De repente, una luz lo despierta. Ve que está llegando a la estación, a su estación, al fin. Se levanta. El tren no aminora su marcha. Hiro corre hasta el final del vagón, pasa al siguiente, y al otro. Llega al final del tren y se detiene en la puerta del vagón de cola, mirando hacia afuera. La estación queda atrás, y por la ventanilla, mientras golpea desesperadamente con sus puños, se ve a sí mismo parado en el andén, a un metro exacto de la vía, prolijo, de traje y con su mochila, solo, perplejo, mirándose, mientras el reloj electrónico muestra los ochos luminosos de su colapso.



[1] Fantasma, en japonés (幽霊)
[2] Versión japonesa del Tai Chi Chuan
[3] En el mundo occidental, se conoce como otaku a la persona que es fanática del manga (historieta tradicional japonesa) y del animé (dibujo animado derivado del manga).

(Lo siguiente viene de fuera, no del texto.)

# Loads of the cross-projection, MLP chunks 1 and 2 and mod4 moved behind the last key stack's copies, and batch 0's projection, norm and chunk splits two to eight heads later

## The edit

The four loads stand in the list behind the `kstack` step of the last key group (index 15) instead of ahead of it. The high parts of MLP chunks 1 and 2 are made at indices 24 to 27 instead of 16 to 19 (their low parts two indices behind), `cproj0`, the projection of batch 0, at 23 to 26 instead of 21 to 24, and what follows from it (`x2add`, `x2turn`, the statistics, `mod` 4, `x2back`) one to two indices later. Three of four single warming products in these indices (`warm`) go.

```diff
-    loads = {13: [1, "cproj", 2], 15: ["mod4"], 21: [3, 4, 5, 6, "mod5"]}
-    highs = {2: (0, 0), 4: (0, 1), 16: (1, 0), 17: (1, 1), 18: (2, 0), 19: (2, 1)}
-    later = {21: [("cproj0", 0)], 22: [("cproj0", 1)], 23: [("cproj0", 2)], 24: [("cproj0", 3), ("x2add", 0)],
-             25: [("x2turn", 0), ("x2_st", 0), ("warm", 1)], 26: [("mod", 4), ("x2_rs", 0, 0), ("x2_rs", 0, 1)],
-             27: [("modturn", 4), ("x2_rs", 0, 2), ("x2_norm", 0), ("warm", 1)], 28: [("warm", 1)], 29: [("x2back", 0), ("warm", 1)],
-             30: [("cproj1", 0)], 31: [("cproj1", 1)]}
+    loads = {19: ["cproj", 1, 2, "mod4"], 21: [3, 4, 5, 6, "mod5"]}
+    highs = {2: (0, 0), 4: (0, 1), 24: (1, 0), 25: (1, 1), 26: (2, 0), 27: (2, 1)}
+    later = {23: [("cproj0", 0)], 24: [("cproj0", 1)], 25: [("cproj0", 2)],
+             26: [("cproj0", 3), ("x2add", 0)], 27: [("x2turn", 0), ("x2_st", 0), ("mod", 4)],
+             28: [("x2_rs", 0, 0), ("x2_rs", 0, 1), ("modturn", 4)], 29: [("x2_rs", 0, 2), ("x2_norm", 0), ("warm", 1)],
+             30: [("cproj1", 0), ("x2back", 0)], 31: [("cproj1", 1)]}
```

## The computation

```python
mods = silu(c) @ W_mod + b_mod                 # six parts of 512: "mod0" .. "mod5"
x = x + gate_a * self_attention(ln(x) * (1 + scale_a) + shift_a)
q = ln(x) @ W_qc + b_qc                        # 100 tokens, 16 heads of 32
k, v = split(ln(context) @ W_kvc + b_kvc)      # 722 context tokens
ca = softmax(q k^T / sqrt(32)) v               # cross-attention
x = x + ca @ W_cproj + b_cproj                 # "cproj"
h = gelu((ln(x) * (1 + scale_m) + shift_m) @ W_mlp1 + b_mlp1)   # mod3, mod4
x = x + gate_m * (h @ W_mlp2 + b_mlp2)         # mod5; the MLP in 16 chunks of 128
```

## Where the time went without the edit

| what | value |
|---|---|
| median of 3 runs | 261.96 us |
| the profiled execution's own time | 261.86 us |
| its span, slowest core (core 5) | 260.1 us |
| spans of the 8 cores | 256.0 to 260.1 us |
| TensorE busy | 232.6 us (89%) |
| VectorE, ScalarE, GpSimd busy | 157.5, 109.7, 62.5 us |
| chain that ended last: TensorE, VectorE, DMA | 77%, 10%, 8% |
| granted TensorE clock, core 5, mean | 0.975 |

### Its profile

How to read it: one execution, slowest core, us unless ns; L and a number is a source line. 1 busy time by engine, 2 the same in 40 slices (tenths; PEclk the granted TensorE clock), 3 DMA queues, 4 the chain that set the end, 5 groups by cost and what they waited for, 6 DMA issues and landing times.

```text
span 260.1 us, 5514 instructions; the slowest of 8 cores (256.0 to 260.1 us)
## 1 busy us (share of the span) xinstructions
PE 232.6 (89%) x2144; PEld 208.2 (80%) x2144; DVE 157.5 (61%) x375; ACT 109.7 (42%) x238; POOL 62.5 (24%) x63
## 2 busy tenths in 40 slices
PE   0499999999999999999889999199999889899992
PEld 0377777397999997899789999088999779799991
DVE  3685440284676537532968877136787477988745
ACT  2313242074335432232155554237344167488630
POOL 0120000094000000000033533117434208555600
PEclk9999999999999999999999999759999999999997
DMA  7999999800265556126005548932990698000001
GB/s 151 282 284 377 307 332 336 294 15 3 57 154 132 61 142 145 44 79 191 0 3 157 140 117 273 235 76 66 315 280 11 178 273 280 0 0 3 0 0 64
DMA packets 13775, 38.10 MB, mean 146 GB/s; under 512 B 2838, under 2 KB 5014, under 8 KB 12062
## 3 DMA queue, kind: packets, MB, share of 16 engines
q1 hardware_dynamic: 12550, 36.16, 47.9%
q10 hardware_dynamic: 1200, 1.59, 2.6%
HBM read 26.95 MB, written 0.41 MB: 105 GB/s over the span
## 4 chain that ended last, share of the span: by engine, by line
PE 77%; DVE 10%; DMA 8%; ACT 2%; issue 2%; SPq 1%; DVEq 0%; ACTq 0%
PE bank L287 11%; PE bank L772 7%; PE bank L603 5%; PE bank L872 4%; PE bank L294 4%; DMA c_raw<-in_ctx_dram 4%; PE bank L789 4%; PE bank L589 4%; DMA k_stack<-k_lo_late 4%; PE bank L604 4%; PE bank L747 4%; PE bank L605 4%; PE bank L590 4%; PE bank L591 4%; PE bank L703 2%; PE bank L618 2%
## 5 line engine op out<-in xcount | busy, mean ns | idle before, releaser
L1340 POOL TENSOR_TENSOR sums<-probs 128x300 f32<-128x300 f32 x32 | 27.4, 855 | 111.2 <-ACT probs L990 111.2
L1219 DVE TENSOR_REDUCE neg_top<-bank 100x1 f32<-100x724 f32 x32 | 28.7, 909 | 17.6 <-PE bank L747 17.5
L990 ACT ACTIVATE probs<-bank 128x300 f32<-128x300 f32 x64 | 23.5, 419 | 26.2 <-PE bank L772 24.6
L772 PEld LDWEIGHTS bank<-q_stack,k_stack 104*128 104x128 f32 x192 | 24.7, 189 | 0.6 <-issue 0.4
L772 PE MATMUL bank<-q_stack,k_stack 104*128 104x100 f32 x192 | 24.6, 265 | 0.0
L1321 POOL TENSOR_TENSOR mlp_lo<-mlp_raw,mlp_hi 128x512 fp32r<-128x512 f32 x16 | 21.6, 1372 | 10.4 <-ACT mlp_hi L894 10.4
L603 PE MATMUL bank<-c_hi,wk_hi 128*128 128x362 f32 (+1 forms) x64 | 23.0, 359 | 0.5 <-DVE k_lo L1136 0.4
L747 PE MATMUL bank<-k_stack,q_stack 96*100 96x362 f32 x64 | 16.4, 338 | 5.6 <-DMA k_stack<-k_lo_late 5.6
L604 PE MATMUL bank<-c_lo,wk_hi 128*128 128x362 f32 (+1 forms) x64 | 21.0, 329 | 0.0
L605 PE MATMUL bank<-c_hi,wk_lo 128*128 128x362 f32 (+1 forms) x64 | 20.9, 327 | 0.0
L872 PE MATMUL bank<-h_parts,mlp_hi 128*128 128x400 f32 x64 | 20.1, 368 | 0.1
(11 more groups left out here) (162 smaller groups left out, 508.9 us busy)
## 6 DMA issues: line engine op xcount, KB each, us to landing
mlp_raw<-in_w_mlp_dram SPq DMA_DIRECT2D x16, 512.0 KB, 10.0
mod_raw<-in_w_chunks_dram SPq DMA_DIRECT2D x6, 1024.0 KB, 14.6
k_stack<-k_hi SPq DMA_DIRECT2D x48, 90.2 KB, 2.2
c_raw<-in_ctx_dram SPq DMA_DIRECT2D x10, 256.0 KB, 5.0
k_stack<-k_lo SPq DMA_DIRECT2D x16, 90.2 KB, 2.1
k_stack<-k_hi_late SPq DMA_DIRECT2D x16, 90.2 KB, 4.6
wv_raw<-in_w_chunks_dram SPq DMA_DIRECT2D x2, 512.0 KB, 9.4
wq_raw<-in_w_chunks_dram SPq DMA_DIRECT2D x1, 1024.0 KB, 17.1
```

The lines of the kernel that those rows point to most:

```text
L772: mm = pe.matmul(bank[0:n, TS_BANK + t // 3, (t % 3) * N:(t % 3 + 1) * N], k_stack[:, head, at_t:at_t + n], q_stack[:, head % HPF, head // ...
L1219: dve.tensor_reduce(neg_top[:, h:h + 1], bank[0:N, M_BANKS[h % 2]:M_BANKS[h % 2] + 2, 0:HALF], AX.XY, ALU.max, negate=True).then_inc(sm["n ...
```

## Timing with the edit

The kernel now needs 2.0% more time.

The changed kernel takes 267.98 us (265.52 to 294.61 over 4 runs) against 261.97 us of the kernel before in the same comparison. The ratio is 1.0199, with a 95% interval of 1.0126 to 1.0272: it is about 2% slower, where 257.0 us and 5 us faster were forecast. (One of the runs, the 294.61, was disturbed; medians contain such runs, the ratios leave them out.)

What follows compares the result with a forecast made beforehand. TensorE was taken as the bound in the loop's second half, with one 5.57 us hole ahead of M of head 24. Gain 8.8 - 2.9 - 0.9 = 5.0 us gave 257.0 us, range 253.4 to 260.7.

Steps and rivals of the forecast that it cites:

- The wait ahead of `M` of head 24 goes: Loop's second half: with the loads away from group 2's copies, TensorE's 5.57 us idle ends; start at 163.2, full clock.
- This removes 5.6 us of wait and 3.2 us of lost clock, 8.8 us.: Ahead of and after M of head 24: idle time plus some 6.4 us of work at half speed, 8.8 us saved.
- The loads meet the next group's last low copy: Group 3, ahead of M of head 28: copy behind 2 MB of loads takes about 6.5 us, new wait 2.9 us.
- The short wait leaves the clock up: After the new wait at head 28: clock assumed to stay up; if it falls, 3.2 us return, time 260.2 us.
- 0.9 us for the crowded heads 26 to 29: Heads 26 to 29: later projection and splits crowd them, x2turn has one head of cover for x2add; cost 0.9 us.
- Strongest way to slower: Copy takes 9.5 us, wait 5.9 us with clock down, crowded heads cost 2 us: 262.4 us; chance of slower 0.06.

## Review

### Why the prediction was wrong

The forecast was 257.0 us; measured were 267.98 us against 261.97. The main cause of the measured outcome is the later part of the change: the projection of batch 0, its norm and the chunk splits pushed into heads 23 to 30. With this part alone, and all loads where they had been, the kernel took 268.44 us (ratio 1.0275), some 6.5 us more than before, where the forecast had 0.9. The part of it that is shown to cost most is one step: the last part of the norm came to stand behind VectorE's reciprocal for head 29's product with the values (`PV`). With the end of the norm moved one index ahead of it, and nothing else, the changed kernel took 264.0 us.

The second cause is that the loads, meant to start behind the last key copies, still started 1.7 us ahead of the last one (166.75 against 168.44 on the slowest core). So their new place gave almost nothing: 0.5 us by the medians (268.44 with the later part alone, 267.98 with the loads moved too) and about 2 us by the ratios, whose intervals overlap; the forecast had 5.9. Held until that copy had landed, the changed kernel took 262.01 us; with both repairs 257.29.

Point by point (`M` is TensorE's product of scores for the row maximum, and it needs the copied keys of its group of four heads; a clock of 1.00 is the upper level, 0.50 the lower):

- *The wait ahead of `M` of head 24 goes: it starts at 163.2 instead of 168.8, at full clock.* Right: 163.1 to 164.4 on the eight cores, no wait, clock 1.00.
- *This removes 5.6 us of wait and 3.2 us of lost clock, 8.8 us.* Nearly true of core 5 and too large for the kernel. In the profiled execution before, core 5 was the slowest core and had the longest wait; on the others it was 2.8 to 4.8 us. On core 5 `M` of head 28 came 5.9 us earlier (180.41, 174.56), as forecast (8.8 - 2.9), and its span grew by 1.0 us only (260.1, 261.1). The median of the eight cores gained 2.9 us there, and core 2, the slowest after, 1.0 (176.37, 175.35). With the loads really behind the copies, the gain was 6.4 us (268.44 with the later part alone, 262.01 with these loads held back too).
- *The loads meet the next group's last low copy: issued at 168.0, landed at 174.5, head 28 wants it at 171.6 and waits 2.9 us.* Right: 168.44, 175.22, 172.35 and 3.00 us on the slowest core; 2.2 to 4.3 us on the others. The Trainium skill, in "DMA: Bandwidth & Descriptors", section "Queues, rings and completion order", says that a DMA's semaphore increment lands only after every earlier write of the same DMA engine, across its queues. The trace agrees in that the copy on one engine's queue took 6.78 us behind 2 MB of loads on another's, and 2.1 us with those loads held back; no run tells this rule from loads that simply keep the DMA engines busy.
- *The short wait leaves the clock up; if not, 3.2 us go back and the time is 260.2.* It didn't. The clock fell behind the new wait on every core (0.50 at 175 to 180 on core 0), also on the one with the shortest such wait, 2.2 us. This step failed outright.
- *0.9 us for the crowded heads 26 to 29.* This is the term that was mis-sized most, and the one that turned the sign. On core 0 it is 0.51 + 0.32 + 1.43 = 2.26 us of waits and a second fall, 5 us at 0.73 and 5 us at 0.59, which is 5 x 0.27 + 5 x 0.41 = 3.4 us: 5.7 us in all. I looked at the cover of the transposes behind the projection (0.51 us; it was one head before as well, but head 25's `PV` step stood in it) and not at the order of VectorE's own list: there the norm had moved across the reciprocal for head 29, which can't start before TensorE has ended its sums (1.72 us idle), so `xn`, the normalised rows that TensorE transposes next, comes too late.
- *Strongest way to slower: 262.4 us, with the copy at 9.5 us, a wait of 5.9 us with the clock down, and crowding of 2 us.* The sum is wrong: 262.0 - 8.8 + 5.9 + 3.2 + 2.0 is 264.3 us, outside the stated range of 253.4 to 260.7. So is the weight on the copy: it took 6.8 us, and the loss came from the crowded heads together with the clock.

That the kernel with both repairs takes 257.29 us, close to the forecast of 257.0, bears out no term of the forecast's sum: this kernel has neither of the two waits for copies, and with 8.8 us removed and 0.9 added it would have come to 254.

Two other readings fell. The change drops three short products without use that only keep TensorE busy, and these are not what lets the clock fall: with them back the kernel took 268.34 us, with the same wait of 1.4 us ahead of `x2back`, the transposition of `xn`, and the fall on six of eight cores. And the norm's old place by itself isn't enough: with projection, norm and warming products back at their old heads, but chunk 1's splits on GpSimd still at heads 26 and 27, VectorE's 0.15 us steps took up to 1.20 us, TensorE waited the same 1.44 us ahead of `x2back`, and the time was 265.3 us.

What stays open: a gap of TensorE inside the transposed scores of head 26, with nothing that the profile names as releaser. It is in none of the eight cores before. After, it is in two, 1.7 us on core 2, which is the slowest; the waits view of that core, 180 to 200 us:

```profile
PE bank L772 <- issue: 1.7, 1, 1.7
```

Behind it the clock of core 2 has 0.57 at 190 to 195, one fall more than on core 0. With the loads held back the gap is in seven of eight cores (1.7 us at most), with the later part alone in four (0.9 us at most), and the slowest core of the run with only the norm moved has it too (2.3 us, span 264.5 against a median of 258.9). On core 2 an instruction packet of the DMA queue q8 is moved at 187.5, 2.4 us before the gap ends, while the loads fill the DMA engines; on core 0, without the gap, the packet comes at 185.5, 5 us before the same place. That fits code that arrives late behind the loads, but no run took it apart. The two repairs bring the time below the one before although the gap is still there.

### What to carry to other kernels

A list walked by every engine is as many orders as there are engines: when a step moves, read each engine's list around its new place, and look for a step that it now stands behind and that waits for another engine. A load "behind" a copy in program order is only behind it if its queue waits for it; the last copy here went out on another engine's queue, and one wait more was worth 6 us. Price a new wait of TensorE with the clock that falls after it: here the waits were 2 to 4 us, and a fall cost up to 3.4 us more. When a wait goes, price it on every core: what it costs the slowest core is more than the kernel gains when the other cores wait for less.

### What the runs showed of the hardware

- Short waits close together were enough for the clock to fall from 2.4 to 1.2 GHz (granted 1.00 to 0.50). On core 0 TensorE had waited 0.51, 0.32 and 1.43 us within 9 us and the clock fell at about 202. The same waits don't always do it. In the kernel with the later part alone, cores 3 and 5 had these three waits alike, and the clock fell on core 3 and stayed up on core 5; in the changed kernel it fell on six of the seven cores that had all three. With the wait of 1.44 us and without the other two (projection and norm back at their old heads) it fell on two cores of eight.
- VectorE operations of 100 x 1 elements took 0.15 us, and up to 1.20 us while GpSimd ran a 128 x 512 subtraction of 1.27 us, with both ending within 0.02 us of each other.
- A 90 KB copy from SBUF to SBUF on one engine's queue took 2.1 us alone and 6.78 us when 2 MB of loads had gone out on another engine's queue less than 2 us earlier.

[4] Manga para niños, con temas de aventura.
[5] Manga para niñas, con historias mayormente románticas.
[6] Distrito del centro de Tokio, famoso por sus tiendas de artículos electrónicos que en años recientes se ha popularizado como centro de reunión de los fanáticos de los videojuegos, el manga y el animé.